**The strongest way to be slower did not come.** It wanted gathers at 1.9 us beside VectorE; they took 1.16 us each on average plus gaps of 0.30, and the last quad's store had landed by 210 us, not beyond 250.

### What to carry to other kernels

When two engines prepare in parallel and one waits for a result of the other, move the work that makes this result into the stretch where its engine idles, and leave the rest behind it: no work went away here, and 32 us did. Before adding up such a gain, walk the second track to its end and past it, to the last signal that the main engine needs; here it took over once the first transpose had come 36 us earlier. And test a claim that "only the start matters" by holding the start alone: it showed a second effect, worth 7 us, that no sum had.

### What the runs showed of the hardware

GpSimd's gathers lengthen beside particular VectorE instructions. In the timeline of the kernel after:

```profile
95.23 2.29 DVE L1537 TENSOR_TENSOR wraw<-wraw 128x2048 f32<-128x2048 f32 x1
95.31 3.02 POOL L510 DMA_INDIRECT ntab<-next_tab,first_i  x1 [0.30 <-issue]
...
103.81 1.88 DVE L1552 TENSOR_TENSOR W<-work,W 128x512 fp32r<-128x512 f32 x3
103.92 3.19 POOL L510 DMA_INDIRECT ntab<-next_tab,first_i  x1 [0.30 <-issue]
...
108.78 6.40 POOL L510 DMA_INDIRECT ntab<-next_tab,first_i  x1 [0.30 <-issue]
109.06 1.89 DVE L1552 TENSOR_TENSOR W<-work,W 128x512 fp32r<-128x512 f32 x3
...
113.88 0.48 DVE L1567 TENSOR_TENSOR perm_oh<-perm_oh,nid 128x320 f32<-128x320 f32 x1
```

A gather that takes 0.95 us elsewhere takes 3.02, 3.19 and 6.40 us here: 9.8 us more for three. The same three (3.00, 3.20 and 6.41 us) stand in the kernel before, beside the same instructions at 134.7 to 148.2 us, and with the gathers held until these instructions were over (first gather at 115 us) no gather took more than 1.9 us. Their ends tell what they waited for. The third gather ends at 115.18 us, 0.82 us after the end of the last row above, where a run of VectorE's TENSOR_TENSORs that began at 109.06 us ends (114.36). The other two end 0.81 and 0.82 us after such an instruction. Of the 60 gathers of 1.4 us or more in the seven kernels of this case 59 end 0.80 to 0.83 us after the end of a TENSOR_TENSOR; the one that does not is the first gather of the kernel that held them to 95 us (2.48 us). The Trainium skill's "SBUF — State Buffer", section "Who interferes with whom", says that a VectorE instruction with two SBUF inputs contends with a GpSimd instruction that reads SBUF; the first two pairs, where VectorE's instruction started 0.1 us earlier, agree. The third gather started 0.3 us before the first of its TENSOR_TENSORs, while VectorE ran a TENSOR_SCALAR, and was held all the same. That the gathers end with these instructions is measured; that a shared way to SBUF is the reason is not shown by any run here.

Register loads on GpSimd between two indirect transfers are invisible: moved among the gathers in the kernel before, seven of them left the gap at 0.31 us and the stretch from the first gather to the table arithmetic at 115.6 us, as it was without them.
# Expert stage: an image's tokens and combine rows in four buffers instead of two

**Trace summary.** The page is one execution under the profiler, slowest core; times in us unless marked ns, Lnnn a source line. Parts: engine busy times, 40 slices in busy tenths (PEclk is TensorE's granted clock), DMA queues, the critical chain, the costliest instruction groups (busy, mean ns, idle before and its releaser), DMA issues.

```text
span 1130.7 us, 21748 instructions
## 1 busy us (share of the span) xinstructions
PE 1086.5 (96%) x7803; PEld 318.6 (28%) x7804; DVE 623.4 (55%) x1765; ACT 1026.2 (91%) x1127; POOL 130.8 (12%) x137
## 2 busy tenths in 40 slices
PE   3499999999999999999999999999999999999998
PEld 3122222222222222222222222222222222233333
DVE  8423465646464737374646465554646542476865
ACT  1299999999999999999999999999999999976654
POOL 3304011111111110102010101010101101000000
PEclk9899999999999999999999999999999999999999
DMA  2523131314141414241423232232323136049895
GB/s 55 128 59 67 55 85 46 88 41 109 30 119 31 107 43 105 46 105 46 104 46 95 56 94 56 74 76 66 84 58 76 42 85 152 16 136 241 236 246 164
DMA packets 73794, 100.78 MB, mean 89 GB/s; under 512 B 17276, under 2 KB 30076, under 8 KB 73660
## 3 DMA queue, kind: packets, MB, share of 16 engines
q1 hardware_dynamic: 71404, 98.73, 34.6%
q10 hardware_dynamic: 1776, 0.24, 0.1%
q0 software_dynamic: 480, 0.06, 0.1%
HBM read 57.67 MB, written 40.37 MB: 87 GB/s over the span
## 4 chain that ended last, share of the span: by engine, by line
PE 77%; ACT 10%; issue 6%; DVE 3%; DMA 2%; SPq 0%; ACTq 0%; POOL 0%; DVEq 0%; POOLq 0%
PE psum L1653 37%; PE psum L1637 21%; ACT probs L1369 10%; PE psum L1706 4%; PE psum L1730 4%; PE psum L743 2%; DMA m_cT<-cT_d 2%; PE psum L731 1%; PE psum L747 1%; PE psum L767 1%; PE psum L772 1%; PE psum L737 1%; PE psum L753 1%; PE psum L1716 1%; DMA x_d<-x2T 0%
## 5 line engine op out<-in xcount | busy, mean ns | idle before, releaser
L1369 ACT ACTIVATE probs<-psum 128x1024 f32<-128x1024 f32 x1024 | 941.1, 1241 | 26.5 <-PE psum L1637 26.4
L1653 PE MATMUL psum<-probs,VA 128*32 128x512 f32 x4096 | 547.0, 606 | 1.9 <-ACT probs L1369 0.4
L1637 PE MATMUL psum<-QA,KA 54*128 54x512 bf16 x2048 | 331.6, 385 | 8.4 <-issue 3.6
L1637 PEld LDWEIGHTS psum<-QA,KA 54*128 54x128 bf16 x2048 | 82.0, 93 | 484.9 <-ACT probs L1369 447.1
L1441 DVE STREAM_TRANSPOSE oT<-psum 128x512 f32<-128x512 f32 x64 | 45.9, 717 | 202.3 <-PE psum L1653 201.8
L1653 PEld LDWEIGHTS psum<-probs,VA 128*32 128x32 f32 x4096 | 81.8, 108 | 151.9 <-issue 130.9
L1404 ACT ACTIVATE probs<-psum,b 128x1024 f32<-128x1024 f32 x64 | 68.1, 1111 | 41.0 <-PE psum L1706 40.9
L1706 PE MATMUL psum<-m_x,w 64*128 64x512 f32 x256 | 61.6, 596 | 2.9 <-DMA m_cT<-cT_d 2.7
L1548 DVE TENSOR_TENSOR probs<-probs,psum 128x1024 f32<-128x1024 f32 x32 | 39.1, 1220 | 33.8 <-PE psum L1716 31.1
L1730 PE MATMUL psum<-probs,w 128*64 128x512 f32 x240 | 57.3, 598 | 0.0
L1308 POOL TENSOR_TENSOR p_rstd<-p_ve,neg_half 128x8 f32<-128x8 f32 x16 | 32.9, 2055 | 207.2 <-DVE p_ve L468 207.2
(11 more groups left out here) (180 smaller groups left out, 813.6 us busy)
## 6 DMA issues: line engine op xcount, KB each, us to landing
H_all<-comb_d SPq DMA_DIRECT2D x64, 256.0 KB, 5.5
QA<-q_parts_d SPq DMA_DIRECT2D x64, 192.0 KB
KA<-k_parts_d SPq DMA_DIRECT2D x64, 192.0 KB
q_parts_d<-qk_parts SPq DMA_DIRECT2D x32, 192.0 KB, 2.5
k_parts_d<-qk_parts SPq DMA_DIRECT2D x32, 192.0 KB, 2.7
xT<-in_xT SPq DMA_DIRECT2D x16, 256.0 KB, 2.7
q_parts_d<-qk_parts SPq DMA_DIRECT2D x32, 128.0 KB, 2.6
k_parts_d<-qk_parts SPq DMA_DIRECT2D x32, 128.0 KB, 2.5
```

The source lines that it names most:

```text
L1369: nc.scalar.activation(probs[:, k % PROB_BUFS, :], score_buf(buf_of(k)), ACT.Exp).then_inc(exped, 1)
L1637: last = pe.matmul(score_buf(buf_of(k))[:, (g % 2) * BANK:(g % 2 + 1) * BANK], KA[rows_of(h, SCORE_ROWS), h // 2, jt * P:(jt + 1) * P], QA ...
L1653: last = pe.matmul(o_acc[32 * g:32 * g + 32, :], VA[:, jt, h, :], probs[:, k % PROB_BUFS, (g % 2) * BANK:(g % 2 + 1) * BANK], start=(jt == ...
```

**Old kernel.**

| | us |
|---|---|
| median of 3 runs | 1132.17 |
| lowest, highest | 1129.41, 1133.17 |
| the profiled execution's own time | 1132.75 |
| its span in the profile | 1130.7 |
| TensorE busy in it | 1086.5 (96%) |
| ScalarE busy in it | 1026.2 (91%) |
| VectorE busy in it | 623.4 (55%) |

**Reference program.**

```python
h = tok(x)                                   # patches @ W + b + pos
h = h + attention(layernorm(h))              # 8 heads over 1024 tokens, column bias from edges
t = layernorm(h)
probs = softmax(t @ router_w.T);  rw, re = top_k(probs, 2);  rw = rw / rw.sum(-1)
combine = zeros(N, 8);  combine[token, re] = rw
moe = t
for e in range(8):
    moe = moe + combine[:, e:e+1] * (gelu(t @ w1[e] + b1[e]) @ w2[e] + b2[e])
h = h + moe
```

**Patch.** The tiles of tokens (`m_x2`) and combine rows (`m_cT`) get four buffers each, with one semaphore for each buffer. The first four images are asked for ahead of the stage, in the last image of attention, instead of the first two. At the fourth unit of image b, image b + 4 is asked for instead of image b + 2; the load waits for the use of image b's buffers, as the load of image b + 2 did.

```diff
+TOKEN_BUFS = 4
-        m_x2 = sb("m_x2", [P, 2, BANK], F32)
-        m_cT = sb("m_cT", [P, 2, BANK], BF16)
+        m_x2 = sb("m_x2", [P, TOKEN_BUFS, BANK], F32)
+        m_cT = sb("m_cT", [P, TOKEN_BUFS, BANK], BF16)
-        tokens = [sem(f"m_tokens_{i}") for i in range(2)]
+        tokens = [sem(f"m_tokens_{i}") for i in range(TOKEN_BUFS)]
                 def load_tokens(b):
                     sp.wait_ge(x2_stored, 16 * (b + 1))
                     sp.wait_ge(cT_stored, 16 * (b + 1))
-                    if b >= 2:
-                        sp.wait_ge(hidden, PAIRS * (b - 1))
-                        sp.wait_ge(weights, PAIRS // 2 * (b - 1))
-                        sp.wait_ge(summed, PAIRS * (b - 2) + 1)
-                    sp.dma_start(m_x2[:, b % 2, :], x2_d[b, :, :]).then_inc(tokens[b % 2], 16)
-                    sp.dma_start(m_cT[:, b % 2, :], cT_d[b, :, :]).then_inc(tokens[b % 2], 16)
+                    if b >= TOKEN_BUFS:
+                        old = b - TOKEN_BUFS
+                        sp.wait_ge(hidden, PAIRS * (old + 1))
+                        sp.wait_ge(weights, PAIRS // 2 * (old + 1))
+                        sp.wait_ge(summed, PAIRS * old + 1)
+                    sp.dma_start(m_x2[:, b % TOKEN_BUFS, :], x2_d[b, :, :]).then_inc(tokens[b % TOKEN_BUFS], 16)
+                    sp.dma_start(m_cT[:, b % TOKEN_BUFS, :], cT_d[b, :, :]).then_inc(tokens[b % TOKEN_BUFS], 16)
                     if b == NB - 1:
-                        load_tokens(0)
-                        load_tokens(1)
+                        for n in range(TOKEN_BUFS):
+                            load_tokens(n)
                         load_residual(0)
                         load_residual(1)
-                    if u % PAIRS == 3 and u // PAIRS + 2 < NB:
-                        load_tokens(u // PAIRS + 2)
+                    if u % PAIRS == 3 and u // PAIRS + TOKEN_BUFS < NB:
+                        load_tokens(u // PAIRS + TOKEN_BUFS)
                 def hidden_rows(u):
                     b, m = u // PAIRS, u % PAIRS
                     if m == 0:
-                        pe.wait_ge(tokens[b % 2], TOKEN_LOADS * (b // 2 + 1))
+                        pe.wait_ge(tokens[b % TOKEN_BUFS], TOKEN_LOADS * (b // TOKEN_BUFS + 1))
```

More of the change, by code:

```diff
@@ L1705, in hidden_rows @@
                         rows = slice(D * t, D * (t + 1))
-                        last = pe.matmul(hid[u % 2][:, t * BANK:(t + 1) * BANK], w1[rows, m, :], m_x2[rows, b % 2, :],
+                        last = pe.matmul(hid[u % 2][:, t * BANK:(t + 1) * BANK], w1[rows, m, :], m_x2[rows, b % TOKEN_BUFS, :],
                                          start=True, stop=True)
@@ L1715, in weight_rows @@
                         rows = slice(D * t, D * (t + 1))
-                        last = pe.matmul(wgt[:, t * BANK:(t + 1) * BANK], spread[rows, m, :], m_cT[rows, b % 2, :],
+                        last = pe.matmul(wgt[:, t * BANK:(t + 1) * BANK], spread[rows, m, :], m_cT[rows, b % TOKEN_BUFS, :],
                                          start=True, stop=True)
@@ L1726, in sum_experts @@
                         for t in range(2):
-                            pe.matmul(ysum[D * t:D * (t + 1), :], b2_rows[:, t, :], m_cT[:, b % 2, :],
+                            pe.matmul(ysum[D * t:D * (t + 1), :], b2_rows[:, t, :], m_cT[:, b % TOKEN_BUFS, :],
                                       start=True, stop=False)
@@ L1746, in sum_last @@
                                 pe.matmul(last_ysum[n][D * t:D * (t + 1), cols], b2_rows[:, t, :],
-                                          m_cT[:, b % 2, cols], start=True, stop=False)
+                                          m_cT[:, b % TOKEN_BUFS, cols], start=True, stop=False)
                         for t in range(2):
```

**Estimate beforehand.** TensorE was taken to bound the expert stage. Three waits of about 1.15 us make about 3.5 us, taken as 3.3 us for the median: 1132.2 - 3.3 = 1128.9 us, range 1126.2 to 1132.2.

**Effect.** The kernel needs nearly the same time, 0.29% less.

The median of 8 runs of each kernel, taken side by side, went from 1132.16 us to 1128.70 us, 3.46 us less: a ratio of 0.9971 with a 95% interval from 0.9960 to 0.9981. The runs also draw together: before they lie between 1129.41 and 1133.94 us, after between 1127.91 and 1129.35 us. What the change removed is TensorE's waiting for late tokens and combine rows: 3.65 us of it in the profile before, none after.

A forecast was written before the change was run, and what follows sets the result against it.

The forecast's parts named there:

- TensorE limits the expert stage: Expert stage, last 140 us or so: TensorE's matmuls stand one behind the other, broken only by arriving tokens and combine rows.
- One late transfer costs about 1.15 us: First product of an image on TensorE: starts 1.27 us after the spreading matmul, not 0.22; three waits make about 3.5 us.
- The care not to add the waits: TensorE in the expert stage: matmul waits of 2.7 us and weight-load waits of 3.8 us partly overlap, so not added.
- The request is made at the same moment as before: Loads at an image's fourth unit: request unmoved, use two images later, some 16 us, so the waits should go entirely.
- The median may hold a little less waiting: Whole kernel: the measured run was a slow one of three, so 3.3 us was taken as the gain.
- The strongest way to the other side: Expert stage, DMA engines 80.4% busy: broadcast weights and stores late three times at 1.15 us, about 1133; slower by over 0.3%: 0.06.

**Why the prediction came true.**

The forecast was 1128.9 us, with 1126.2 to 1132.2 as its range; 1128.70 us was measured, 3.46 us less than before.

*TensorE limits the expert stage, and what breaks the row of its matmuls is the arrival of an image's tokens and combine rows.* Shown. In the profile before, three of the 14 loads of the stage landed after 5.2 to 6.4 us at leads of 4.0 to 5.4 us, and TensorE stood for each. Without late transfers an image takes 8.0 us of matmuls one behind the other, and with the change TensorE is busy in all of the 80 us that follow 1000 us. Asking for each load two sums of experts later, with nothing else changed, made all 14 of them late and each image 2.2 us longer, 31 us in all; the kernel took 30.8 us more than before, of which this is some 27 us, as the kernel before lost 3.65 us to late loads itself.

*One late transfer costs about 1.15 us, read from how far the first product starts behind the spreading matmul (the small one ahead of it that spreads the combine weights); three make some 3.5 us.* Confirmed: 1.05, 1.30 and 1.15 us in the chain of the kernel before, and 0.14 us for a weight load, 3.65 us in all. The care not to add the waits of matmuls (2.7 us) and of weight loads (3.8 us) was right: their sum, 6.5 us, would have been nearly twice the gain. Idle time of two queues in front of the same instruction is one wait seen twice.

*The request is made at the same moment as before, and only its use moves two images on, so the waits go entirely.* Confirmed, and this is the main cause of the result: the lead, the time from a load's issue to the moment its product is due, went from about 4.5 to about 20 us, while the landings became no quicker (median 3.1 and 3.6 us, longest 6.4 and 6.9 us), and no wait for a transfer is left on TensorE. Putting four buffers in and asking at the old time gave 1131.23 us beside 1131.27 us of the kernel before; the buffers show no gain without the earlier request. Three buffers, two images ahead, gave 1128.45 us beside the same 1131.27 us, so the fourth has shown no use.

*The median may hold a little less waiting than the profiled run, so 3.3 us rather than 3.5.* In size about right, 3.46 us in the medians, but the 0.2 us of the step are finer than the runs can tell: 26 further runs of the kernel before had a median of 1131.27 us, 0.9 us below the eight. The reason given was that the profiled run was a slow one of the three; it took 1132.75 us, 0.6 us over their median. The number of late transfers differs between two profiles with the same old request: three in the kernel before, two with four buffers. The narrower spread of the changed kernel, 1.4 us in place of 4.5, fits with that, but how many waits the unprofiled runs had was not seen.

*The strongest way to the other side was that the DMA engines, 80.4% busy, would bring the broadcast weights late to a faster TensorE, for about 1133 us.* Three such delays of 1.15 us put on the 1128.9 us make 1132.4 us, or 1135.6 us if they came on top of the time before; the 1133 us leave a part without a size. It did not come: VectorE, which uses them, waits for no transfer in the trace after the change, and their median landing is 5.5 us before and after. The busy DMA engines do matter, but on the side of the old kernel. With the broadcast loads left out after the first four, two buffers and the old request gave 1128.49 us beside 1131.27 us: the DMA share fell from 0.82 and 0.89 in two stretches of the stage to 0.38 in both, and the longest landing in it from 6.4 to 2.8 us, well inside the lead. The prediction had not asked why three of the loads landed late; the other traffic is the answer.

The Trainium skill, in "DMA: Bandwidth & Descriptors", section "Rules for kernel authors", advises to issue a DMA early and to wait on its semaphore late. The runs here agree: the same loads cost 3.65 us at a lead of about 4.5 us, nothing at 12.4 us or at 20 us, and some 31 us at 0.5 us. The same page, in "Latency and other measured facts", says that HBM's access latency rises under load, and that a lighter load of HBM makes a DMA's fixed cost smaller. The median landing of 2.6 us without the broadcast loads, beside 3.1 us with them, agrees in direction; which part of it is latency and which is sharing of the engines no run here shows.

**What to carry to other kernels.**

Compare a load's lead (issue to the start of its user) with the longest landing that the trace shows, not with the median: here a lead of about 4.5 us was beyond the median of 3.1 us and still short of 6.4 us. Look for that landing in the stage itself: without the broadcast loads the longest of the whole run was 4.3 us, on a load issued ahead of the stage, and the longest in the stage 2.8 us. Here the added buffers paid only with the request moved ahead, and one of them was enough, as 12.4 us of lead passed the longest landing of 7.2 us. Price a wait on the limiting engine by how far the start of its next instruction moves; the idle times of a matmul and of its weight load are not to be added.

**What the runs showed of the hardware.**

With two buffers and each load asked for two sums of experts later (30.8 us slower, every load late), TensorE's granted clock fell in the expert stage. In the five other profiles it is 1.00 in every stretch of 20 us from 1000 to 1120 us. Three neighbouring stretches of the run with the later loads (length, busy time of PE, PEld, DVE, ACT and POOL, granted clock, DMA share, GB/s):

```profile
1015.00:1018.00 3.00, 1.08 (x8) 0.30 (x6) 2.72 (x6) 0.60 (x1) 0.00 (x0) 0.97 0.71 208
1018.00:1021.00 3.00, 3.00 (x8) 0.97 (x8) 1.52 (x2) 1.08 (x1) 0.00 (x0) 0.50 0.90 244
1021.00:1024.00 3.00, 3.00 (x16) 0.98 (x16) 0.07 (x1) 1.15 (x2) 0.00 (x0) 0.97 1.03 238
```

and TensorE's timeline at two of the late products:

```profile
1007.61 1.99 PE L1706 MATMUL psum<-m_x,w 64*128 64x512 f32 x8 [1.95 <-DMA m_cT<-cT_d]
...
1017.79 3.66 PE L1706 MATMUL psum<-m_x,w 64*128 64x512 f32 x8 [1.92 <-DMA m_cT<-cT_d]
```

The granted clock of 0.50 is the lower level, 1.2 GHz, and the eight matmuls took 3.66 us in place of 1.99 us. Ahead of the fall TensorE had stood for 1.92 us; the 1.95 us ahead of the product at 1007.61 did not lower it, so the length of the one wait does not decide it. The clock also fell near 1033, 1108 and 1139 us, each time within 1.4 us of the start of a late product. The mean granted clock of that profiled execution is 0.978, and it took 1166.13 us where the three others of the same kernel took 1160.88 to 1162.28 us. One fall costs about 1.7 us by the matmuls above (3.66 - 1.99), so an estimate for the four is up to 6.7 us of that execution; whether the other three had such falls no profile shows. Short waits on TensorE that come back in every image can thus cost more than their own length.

What you should do:
Look through the material above and print exactly the lines from the one containing "1126.2 to 1132.2." to the one containing "A forecast was", both included, and nothing more.

Reply:
**Estimate beforehand.** TensorE was taken to bound the expert stage. Three waits of about 1.15 us make about 3.5 us, taken as 3.3 us for the median: 1132.2 - 3.3 = 1128.9 us, range 1126.2 to 1132.2.

**Effect.** The kernel needs nearly the same time, 0.29% less.

The median of 8 runs of each kernel, taken side by side, went from 1132.16 us to 1128.70 us, 3.46 us less: a ratio of 0.9971 with a 95% interval from 0.9960 to 0.9981. The runs also draw together: before they lie between 1129.41 and 1133.94 us, after between 1127.91 and 1129.35 us. What the change removed is TensorE's waiting for late tokens and combine rows: 3.65 us of it in the profile before, none after.

A forecast was written before the change was run, and what follows sets the result against it.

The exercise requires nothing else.